Re: [PATCH Part2 RFC v4 09/40] x86/fault: Add support to dump RMP entry on fault

Dave Hansen <dave.hansen@xxxxxxxxx> · Thu, 8 Jul 2021 09:58:43 -0700

On 7/8/21 9:48 AM, Brijesh Singh wrote:
> On 7/8/21 10:30 AM, Dave Hansen wrote:
>>> The reason for iterating through 2MB region is; if the faulting address
>>> is not assigned in the RMP table, and page table walk level is 2MB then
>>> one of entry within the large page is the root cause of the fault. Since
>>> we don't know which entry hence I dump all the non-zero entries.
>>
>> Logically you can figure this out though, right?  Why throw 511 entries
>> at the console when we *know* they're useless?
> 
> Logically its going to be tricky to figure out which exact entry caused
> the fault, hence I dump any non-zero entry. I understand it may dump
> some useless.

What's tricky about it?

Sure, there's a possibility that more than one entry could contribute to
a fault.  But, you always know *IF* an entry could contribute to a fault.

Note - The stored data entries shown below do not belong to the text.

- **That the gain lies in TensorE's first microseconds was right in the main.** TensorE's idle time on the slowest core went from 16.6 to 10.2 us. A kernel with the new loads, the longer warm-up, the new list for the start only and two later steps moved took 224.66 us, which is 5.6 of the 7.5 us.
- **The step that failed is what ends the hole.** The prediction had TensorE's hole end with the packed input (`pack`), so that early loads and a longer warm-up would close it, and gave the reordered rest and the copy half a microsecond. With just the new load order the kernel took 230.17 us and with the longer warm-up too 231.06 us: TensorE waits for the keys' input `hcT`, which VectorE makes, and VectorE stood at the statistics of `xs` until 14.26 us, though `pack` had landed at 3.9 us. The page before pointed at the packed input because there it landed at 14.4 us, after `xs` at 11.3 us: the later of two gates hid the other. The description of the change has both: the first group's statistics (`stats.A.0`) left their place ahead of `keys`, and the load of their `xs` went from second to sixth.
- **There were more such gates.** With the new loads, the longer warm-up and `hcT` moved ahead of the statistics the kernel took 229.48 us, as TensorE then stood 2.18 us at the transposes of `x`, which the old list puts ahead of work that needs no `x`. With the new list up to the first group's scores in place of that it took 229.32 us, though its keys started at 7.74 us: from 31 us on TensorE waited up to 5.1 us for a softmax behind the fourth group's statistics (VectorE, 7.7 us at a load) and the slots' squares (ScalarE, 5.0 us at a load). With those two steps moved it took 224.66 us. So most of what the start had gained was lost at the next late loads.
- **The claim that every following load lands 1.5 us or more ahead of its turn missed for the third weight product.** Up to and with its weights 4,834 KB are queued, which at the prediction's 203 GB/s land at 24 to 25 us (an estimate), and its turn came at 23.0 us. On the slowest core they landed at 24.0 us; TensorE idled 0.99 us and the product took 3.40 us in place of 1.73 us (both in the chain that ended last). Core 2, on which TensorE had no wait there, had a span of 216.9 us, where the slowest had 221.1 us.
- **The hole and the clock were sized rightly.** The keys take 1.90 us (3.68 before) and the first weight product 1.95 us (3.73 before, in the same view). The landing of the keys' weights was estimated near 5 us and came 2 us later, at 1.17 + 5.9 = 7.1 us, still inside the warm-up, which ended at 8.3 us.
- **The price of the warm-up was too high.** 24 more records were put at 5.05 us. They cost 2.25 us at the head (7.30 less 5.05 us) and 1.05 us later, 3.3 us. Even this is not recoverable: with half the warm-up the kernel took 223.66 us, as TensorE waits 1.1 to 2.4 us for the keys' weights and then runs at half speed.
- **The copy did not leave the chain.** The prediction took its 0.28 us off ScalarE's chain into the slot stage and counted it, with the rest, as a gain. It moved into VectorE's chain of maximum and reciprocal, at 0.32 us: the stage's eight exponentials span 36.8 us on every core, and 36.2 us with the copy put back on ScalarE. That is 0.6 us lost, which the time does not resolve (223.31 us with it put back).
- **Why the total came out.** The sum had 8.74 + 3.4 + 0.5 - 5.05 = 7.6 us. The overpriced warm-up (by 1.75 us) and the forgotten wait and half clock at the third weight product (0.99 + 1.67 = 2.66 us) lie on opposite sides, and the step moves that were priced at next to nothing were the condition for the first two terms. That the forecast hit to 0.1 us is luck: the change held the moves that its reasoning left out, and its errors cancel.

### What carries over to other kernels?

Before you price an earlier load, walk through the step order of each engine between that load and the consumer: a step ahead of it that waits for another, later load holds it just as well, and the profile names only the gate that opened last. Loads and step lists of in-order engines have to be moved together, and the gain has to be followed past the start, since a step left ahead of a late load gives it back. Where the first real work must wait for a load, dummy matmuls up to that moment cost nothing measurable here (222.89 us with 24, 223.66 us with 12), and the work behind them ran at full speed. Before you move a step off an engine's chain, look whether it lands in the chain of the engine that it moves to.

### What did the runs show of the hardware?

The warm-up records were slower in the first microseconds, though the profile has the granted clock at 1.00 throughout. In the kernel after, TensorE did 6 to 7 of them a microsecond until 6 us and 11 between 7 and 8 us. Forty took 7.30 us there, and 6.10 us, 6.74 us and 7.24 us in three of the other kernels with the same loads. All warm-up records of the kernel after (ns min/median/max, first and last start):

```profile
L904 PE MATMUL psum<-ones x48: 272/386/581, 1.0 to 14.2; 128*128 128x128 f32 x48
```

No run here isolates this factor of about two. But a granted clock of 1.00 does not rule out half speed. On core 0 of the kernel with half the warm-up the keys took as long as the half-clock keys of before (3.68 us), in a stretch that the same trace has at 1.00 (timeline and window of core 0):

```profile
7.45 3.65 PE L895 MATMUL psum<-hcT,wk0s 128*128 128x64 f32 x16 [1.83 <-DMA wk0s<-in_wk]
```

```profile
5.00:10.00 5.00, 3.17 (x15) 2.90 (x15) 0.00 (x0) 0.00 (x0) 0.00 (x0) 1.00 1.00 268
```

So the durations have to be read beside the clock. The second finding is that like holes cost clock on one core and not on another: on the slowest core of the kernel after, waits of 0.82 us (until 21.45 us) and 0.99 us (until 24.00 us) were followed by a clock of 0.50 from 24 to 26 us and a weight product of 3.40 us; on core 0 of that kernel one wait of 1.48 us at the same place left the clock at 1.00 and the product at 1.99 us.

I'm fine if you run through the logic, don't find a known reason
(specific RMP entry) for the fault, and dump the whole table in that
case.  But, unconditionally polluting the kernel log with noise isn't
very nice for debugging.

>>> There are two cases which we need to consider:
>>>
>>> 1) the faulting page is a guest private (aka assigned)
>>> 2) the faulting page is a hypervisor (aka shared)
>>>
>>> We will be primarily seeing #1. In this case, we know its a assigned
>>> page, and we can decode the fields.
>>>
>>> The #2 will happen in rare conditions,
>>
>> What rare conditions?
> 
> One such condition is RMP "in-use" bit is set; see the patch 20/40.
> After applying the patch we should not see "in-use" bit set. If we run
> into similar issues, a full RMP dump will greatly help debug.

OK... so dump the "in-use" bit here if you see it.

>>> if it happens, one of the undocumented bit in the RMP entry can
>>> provide us some useful information hence we dump the raw values.
>> You're saying that there are things that can cause RMP faults that
>> aren't documented?  That's rather nasty for your users, don't you think?
> 
> The "in-use" bit in the RMP entry caught me off guard. The AMD APM does
> says that hardware sets in-use bit but it *never* explained in the
> detail on how to check if the fault was due to in-use bit in the RMP
> table. As I said, the documentation folks will be updating the RMP entry
> to document the in-use bit. I hope we will not see any other
> undocumented surprises, I am keeping my finger cross :)

Oh, ok.  That sounds fine.  Documentation is out of date all the time.